В только что цитированном письме из Москвы есть и такие строки: «Вот я уже и в Москве. Живу я на Спасской. Комната у меня довольно приятная, даже с видом на социалистическое строительство. Кирпич, щебень и мусор цветут под окнами. В общем, я чрезвычайно доволен своей жизнью».

Вот, кстати, хороший повод обратить внимание пишущего эти строки на некоторую наивность с его стороны. Разве, мол, не чувствуется, что слова Чекмарева о «чрезвычайном довольстве» звучат здесь иронически, даже ехидно!

Что ж, быт его, как уже не раз отмечалось, был не сахар. И малой доли тех передряг, которые выпали на его долю, хватило бы, чтобы не одного розовощекого энтузиаста повергнуть в уныние.
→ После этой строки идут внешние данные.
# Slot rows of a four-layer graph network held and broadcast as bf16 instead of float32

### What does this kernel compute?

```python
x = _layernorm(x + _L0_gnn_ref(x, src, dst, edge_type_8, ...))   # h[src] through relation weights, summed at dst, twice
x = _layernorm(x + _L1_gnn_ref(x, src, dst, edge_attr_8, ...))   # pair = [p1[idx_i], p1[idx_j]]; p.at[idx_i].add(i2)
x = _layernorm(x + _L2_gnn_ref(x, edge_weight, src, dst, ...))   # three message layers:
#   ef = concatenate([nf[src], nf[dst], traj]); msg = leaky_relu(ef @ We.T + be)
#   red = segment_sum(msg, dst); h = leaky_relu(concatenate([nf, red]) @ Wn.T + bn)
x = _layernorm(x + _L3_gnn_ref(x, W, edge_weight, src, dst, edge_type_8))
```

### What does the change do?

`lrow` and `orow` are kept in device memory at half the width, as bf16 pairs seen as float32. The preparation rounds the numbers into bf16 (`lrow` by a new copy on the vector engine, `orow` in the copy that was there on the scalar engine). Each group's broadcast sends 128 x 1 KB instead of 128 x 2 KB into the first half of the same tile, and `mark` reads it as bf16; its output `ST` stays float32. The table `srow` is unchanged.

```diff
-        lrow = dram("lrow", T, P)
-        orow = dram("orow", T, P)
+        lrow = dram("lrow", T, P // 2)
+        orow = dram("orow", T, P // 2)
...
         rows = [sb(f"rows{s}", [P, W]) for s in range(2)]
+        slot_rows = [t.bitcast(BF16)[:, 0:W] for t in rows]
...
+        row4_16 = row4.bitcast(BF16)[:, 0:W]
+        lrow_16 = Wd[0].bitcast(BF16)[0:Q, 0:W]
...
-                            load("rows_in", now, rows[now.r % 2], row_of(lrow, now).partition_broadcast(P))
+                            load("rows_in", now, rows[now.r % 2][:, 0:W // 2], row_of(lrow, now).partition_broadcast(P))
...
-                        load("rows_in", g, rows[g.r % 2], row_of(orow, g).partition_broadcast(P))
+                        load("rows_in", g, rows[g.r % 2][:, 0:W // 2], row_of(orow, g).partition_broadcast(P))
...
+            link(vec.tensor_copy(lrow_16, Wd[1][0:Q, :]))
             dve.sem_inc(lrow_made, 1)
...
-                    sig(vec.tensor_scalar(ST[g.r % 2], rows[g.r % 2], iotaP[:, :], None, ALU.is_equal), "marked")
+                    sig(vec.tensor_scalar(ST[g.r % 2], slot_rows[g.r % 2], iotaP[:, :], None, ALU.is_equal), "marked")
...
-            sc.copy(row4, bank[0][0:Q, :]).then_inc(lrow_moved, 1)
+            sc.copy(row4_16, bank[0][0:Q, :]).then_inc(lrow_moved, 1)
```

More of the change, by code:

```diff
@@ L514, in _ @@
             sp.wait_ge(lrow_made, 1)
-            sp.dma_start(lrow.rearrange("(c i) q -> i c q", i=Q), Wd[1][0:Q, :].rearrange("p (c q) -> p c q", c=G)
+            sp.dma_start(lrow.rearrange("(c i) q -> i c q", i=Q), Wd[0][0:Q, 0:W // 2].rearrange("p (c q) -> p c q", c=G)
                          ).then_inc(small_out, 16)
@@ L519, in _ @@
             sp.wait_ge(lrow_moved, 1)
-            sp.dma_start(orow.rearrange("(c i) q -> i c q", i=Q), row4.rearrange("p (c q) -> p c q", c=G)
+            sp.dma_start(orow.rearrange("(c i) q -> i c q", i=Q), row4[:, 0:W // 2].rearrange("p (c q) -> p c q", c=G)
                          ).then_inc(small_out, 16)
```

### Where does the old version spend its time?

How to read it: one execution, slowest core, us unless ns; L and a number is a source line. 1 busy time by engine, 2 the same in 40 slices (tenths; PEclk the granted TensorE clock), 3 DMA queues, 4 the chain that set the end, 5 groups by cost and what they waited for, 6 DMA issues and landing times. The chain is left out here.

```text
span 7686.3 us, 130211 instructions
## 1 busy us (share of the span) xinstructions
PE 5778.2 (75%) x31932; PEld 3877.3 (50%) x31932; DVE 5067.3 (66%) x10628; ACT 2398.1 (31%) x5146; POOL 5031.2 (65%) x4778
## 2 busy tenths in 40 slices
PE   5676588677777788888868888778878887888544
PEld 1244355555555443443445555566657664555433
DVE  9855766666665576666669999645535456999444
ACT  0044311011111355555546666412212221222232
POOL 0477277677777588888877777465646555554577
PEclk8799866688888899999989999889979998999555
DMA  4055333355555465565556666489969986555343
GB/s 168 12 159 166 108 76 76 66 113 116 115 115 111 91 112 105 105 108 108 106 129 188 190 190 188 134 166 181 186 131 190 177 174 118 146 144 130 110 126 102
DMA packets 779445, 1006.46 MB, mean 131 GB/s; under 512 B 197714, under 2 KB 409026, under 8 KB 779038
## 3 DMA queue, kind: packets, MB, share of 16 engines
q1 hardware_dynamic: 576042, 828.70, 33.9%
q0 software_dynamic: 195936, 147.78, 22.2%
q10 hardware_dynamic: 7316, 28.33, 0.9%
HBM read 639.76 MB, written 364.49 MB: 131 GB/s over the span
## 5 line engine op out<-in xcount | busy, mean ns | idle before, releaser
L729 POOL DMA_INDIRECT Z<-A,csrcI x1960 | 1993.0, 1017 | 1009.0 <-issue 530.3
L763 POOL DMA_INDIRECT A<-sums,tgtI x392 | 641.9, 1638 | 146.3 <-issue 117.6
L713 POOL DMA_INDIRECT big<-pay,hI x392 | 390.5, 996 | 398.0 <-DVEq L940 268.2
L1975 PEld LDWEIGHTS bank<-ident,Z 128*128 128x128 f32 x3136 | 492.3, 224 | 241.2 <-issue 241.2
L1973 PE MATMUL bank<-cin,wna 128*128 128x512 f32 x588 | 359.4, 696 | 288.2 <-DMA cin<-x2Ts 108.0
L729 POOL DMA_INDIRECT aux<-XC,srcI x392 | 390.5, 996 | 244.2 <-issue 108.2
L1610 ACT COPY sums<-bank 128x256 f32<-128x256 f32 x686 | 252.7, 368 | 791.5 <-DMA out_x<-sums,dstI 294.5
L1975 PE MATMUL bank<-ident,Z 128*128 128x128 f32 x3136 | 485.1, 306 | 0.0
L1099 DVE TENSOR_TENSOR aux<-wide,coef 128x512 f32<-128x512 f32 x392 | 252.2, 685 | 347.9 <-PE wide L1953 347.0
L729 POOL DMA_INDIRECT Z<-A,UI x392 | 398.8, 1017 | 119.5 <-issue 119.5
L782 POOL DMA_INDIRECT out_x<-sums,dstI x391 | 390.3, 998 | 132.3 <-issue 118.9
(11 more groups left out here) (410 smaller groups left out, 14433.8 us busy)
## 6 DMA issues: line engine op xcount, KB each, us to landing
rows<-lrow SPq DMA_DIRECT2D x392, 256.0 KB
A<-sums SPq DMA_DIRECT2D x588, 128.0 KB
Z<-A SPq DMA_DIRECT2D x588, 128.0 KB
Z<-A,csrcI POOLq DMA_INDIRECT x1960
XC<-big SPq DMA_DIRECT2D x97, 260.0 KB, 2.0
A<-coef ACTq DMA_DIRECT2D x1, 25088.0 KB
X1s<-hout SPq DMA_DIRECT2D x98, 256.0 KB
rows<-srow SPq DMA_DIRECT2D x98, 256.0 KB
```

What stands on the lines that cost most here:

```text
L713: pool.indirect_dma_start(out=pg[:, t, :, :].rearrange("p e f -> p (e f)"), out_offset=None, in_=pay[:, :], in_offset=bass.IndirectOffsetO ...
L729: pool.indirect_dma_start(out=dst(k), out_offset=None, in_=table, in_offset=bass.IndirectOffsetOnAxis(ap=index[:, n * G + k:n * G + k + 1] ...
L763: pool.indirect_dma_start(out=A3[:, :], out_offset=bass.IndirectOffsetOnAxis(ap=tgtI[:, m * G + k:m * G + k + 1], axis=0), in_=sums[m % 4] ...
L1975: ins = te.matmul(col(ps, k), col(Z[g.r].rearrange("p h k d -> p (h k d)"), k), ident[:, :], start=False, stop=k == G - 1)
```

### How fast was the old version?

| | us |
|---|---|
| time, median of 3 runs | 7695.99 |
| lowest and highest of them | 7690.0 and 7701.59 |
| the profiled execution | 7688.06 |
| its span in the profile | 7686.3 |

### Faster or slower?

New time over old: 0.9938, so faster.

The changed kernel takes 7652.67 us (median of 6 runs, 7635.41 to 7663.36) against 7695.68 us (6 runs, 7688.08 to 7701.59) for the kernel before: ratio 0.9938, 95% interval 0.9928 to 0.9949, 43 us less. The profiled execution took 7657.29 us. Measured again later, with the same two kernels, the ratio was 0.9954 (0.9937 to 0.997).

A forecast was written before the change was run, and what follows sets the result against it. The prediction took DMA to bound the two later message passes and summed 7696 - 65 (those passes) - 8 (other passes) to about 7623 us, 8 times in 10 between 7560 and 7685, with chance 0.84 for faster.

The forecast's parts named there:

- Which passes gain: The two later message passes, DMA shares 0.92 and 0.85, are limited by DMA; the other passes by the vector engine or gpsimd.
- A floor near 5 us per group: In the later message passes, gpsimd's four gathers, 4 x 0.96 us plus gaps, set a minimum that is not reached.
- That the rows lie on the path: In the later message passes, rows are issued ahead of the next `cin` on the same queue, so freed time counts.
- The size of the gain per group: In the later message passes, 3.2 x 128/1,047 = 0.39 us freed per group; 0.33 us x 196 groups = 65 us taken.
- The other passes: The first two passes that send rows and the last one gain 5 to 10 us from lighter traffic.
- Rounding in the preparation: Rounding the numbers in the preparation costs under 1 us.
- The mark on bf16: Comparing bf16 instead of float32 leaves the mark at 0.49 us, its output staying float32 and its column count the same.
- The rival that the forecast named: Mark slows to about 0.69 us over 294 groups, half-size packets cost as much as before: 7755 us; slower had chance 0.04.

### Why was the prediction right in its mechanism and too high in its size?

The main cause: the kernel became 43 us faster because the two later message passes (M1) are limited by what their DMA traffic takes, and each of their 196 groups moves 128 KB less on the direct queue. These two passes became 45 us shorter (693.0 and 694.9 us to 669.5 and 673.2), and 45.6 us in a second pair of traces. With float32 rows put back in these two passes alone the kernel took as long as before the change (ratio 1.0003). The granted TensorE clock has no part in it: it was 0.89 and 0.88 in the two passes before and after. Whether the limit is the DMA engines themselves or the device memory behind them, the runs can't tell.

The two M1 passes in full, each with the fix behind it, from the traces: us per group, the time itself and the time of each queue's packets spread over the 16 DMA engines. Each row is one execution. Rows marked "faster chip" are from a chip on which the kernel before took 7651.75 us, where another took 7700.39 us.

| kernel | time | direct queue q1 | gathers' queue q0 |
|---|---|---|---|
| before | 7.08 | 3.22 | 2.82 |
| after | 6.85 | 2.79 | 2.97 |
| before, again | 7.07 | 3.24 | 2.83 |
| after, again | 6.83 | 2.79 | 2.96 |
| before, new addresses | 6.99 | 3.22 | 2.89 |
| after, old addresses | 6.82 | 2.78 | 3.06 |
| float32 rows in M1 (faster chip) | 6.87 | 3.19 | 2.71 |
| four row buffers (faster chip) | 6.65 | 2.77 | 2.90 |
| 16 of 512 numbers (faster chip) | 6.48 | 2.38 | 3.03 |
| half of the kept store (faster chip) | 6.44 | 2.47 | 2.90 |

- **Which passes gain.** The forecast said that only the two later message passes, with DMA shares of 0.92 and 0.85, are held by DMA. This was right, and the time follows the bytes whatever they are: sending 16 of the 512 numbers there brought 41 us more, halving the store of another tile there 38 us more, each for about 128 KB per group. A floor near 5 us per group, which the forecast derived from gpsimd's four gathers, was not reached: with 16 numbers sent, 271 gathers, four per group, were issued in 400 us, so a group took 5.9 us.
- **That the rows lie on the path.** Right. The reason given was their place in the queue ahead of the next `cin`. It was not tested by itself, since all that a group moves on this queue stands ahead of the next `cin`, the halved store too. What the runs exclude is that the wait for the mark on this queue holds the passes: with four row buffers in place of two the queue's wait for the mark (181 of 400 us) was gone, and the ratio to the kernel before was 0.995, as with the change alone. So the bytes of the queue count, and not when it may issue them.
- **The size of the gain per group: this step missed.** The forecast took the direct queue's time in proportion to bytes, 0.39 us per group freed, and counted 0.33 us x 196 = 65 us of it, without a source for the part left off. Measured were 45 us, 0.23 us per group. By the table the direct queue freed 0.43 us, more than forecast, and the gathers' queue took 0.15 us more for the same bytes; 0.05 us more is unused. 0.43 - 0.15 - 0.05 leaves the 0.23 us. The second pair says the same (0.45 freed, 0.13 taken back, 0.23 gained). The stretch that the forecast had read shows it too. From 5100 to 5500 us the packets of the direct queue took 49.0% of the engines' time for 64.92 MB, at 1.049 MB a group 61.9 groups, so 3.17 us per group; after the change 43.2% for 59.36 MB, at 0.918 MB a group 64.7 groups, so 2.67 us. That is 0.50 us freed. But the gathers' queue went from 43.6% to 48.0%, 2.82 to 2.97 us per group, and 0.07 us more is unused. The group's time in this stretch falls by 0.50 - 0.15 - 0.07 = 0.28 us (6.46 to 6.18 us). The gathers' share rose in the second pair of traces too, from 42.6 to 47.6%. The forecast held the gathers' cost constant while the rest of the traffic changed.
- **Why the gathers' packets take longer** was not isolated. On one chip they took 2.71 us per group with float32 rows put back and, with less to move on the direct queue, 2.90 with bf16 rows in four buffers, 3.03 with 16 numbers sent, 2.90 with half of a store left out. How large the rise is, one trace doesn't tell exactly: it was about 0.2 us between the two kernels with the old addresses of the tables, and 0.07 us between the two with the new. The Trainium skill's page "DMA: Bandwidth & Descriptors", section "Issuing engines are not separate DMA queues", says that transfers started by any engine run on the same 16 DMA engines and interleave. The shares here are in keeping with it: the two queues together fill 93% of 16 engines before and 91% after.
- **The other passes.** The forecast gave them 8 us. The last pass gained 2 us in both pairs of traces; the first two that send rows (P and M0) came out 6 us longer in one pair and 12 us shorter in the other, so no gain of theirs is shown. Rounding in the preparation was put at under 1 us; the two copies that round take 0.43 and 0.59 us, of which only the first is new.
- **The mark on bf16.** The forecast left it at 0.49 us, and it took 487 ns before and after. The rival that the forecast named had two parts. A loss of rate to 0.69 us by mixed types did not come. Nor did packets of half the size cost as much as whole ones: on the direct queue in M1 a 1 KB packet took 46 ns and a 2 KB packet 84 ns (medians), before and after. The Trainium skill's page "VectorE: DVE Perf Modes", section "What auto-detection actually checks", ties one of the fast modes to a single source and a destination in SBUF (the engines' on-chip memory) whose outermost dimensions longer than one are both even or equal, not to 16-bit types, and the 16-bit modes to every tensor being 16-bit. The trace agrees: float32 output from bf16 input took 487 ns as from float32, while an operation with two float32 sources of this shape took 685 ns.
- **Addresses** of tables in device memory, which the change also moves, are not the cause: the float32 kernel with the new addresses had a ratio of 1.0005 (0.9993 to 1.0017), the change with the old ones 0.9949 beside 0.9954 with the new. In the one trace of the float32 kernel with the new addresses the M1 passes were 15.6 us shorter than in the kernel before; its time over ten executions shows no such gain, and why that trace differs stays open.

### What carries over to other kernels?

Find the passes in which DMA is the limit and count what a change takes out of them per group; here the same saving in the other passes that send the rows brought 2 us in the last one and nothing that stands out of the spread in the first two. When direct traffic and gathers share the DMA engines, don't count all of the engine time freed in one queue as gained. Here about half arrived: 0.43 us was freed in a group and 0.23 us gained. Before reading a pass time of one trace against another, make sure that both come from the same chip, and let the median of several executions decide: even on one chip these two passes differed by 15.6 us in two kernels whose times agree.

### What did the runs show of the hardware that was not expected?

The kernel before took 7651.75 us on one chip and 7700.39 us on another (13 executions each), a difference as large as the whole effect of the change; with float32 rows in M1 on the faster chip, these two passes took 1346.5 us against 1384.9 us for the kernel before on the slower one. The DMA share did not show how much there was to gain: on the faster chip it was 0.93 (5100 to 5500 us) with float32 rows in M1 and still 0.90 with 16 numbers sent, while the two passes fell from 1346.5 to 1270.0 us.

Однако оптимизм Чекмарева был замешен на крутых дрожжах. Не житейским пустякам было вышибить его из седла. И не то чтобы он сдерживался, держал себя в руках, демонстрировал силу воли… Жизнерадостность, да простится мне многократное повторение этого слова, бодрость и энергия, помноженные на неистребимое любопытство, не созерцательное, а действенное, бьющее ключом, — это для Чекмарева естественное состояние. И на это тоже есть свои причины.
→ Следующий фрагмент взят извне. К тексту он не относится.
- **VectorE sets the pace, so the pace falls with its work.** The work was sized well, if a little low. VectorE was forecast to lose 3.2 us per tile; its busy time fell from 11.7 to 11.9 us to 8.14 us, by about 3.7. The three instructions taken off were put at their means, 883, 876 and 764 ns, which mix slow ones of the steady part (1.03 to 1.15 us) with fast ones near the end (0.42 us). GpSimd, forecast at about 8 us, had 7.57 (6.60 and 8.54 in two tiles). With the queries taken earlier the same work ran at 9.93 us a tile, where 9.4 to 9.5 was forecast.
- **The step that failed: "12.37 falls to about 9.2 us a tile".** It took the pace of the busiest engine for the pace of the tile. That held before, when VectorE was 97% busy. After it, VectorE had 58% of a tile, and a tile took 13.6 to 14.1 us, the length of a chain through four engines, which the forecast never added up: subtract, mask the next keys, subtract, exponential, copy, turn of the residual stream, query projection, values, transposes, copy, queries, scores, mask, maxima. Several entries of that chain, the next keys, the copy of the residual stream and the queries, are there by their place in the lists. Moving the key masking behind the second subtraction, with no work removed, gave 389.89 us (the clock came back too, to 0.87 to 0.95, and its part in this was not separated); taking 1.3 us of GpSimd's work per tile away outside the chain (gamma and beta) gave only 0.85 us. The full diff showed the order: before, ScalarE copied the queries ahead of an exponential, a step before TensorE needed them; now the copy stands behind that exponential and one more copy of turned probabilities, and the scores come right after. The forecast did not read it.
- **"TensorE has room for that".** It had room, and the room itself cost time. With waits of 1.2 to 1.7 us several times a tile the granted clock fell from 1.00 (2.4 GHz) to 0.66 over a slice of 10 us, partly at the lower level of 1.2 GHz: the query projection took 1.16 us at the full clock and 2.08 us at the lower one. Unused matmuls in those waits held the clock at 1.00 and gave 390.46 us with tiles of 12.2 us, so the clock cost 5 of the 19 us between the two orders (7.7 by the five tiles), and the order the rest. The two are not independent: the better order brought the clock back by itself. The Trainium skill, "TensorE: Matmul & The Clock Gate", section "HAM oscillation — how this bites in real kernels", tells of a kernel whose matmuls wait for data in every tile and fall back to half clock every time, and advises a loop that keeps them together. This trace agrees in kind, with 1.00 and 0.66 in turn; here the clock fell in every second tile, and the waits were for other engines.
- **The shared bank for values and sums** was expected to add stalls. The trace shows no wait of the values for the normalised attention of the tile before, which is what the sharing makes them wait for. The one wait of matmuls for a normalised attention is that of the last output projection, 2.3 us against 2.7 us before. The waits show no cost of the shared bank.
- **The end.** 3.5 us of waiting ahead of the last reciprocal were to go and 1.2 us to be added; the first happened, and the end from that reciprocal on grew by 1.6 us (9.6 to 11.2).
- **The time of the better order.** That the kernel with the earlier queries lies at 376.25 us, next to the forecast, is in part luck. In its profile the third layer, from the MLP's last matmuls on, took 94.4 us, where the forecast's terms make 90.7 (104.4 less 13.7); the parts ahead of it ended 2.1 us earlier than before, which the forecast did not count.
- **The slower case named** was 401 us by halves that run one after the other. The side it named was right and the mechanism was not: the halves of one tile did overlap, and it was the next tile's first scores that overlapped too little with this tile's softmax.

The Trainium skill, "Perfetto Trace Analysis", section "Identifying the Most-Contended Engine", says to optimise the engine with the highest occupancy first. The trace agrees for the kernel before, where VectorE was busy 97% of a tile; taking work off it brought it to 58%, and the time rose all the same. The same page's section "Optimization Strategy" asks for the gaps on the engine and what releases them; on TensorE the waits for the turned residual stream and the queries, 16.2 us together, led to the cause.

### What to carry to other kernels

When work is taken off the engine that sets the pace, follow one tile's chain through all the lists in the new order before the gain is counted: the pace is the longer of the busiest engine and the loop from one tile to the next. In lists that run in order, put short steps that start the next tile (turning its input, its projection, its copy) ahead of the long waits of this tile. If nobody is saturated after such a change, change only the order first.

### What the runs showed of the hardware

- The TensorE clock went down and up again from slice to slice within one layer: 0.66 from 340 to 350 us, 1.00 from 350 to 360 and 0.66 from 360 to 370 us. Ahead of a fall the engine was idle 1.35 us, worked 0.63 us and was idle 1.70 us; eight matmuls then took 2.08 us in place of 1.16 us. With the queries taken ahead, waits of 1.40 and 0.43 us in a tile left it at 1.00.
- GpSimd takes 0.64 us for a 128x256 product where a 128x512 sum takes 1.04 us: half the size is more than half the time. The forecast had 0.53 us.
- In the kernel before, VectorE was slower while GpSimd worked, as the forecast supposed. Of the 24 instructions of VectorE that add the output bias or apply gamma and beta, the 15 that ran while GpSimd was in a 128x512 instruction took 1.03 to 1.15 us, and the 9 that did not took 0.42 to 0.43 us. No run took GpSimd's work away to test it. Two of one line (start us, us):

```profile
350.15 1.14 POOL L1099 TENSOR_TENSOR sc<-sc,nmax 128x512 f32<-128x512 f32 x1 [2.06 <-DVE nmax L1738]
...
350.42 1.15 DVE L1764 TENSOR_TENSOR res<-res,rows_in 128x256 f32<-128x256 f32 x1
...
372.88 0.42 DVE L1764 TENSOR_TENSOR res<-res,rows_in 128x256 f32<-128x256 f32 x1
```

«Я рад, что честно могу смотреть в синие коровьи глаза, что я не изменил зоотехническому делу ради какой-то свеклы или морковки, как ты», — продолжает он свое письмо другу. И на следующей странице мы видим, как те же мысли и чувства, сдобренные в письме улыбкой, звучат патетически в написанном по свежим следам стихотворении:

По черным лесам.
по огромным равнинам.
Во всех концах
необъятной карты
Гудят призывы:
«Кадры нужны нам!
Дайте кадры!»…
«Нужны зоотехники!
Директора!»

И вот он уже по дороге на восток, пока только на практику. «Мы потратили на путешествие шестьдесят четыре часа и два часа потеряли благодаря вращению Земли. Черт бы побрал проклятую вертушку! Людям дорога каждая секунда, а она вертится». Вот и попробуй разъять здесь шутливое и серьезное. Поэтическое видение невозможно без поэтического одушевления, а оно, в свою очередь, не уживается с равнодушием, инертностью, пассивностью, ленью души или тела. Оно, поэтическое одушевление, питается непрерывной внутренней работой личности, которая и превращает в образ все, чего ни коснется взор.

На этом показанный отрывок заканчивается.